1.    Sur le premier moyen, la Commission considère que cette imposition pénalise les personnes qui décident de quitter le territoire portugais, étant donné qu’elles subissent un traitement différent de celui appliqué à celles qui demeurent dans le pays. La Commission considère que l’avantage du report de l’imposition, en cas de bénéfices réalisés du fait de l’échange de parts sociales, ne doit pas être réservé au cas où le contribuable continue à résider sur le territoire portugais, contrairement aux cas où le contribuable transfère sa résidence dans un autre État membre ou dans un État de l’EEE. Par conséquent, la distinction établie à cet effet par l’article 10 du CIRS n’est pas compatible avec les articles 21, 45 et 49 TFUE et avec les articles 28 et 31 de l’accord EEE. De plus, la protection des créances fiscales résultant de revenus latents doit être assurée conformément au principe de proportionnalité consacré par la jurisprudence de la Cour de justice; en l’espèce, la Commission considère que la législation portugaise va au delà de ce qui est nécessaire pour atteindre les objectifs d’efficacité du régime fiscal poursuivis, la législation portugaise devant appliquer une règle identique, que la personne physique maintienne ou non sa résidence sur le territoire portugais.

2.    Sur le second moyen, la Commission estime que, eu égard aux articles 49 TFUE et 31 de l’accord EEE, l’avantage accordé par l’article 38 du CIRS ne doit pas être réservé aux cas où la société qui reçoit les actifs a son siège ou sa direction effective au Portugal.

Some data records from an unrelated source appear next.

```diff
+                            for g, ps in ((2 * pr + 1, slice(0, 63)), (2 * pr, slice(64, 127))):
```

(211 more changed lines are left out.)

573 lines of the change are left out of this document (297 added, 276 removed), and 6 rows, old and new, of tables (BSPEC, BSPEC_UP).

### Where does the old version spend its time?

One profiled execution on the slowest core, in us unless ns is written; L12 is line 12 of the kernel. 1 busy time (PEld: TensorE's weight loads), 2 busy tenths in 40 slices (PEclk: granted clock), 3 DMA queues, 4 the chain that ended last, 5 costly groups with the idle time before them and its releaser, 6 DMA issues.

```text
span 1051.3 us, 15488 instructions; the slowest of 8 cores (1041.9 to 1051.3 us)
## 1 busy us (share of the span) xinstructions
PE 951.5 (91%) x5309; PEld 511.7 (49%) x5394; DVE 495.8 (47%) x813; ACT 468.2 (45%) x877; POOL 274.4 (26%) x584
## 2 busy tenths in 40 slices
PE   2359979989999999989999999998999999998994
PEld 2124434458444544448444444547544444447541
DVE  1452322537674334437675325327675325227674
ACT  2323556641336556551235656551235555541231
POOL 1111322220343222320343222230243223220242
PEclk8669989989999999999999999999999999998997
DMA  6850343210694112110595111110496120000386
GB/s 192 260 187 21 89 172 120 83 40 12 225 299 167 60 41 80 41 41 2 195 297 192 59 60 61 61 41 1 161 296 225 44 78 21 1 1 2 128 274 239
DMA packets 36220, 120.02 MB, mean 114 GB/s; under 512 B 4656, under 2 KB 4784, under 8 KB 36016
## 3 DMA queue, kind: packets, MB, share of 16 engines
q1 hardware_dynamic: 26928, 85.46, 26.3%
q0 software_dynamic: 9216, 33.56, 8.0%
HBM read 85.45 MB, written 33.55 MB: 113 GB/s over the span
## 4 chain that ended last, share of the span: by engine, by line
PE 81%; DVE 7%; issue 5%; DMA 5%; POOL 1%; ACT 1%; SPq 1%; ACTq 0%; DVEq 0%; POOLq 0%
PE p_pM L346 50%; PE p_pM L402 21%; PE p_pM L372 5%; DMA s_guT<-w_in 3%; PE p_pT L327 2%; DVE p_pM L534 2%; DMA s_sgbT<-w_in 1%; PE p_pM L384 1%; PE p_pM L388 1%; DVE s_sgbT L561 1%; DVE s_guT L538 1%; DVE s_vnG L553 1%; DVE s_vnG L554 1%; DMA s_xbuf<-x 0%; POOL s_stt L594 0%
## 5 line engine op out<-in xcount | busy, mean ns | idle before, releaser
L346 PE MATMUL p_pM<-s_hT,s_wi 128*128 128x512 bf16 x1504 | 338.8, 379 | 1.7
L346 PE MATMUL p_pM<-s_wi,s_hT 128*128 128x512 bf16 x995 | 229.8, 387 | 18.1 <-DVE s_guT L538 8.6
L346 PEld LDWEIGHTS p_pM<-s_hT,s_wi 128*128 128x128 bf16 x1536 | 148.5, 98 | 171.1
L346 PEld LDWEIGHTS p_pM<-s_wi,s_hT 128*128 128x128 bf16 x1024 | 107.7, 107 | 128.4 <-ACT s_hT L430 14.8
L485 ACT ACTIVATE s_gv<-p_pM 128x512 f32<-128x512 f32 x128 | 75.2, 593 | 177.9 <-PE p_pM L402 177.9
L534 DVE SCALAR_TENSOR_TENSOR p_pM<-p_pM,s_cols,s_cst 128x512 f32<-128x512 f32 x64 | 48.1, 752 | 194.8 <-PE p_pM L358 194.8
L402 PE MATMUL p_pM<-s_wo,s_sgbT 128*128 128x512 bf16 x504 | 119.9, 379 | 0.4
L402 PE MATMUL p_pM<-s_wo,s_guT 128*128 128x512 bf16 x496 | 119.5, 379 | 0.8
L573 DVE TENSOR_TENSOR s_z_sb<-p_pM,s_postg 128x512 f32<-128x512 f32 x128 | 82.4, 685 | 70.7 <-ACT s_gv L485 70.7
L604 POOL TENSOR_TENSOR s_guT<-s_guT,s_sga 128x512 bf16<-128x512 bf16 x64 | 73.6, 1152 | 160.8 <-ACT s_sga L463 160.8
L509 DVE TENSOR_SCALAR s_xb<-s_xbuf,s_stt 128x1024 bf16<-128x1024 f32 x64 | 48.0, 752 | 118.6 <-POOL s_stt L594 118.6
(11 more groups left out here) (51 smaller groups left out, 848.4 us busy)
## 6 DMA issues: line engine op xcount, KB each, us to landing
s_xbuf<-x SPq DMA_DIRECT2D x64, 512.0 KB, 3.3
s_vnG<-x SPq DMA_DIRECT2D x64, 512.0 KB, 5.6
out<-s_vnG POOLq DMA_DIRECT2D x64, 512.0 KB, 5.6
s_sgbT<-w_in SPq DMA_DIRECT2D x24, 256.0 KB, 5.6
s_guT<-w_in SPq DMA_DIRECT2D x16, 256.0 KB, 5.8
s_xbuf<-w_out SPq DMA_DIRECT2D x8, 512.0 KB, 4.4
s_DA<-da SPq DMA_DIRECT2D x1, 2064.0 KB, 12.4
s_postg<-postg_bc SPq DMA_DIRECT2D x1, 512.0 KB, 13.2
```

La Commission estime que le Portugal doit appliquer la même règle, indépendamment du fait que la personne morale à laquelle les actifs et passifs ont été transférés a son siège ou sa direction effective sur le territoire portugais ou hors de celui-ci. Pour les mêmes motifs que ceux exposés à propos du premier moyen, la Commission considère que l’article 38 du CIRS va au delà de ce qui est nécessaire pour atteindre l’objectif qui consiste à assurer l’efficacité du régime fiscal; la Commission est d’avis que les contribuables qui exercent leur droit à la liberté d’établissement par le transfert d’actifs et de passifs à l’étranger en échange de parts sociales d’une société non résidente ne peuvent pas être soumis à une imposition antérieure à celle imposée à ceux qui effectuent ces opérations avec une entreprise résidant au Portugal.